Commanders and leaders
- Timur: Süleyman Çelebi

= Sack of Sebaste (1400) =

Sacking of Sebaste during the Ottoman-Timurid War

The Sack of Sebaste in 1400 was one of Timur's campaigns in Anatolia. It was one of the first events of the Ottoman-Timurid War, which led to a famous massacre in the city of Sivas. This was also part of Timur's campaigns across the Middle East.

== Background ==
the Ottoman Empire began growing quickly in Anatolia and the Balkans. In 1398, Sultan Bayezid I took control of the city of Sebaste and removed its ruler Kadi Burhan Ahmed. This move made Sebaste a key part of Ottoman territory in eastern Anatolia. During this same period, the Timurid Empire was expanding in the East under the leader Timur.
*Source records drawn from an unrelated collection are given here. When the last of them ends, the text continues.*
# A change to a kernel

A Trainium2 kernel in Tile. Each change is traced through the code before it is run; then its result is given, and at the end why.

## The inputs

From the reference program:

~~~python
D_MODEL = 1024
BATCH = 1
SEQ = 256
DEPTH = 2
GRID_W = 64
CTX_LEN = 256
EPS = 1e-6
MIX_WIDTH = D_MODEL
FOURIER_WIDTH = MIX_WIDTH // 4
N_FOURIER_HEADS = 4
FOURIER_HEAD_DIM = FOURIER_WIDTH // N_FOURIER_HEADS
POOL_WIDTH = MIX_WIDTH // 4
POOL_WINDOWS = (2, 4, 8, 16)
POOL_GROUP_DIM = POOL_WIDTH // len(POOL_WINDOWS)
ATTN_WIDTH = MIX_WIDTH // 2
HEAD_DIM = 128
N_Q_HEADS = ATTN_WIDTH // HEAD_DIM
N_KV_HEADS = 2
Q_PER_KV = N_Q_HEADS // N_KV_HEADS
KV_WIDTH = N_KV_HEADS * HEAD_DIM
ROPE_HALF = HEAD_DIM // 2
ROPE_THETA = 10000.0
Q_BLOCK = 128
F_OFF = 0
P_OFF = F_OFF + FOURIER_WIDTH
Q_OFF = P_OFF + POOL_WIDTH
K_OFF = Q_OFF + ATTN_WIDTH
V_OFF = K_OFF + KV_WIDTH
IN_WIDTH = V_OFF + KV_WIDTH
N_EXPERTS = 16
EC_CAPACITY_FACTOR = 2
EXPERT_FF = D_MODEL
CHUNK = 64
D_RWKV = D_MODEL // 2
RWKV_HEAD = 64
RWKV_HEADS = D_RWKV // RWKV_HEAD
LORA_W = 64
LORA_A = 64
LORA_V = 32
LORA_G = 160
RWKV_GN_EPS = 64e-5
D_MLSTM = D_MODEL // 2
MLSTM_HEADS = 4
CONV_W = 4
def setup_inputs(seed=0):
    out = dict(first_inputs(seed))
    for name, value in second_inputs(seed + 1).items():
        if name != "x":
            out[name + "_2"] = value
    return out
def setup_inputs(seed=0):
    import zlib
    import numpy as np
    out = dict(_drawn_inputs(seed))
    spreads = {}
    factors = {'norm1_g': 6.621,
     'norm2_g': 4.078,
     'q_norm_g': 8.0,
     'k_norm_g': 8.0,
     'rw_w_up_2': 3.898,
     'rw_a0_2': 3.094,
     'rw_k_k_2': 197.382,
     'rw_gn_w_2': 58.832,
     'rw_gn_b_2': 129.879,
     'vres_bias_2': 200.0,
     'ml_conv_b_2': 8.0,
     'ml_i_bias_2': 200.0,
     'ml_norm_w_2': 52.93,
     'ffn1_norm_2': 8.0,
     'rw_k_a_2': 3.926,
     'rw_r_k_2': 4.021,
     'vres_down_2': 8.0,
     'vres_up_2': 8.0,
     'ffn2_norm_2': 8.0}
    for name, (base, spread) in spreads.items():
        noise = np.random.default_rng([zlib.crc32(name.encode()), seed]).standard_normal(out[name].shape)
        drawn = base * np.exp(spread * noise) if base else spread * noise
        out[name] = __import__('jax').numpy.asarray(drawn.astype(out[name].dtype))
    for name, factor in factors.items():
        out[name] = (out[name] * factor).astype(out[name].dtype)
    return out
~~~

Conflict began when Timur demanded that Bayezid pay tribute for the Emirate of Erzincan. The ruler of Erzincan Taharten, was a loyal follower of Timur. Bayezid I refused the demand, viewing it as a major insult to his power. At the time, Bayezid was busy leading a siege against the city of Constantinople. However, realizing the danger from the East, he moved his entire army to Sebaste before winter to prepare for the Timurid threat. He also sent his son, Suleiman, to the region with extra military forces.

== Battle and massacre ==
In the year 1400, Timur started moving for the invasion. He took the northern route, the same one the Mongol Empire took in 1243 to invade Eastern Anatolia in the Battle of Köse Dağ. When Timur arrived at Sebaste, the city had many things belonging to the Turks, like Seljuk schools and mosques. The siege did not last long. in August, the city and those in it surrendered because the siege was so strong. Timur committed a massacre to teach Bayezid a lesson he would never forget. He left the Muslims alone and did not kill them, while many Christian residents were enslaved and captured. 3,000 Christian Armenian soldiers were killed. Timur had made a promise and pledged that he would not shed a single drop of their blood if they surrendered. After they surrendered, Timur fulfilled his promise but in an extremely brutal way. He ordered trenches to be dug in the ground and buried thousands of Armenian soldiers alive. He was proud that he had fulfilled his promise.

== Aftermath ==

Then, Timur ended the siege in Anatolia and moved toward the Mamluks. He captured the cities of Aleppo and Damascus. At the same time, Sultan Bayezid stopped his siege of Constantinople and prepared for any possible attack. However, after that, the Battle of Ankara took place. Bayezid and many of his soldiers were captured.

== See also ==

- Battle of Ankara
- Ottoman wars in Asia
- Timurid conquests and invasions
- Siege of Damascus (1400)
- Sack of Aleppo (1400)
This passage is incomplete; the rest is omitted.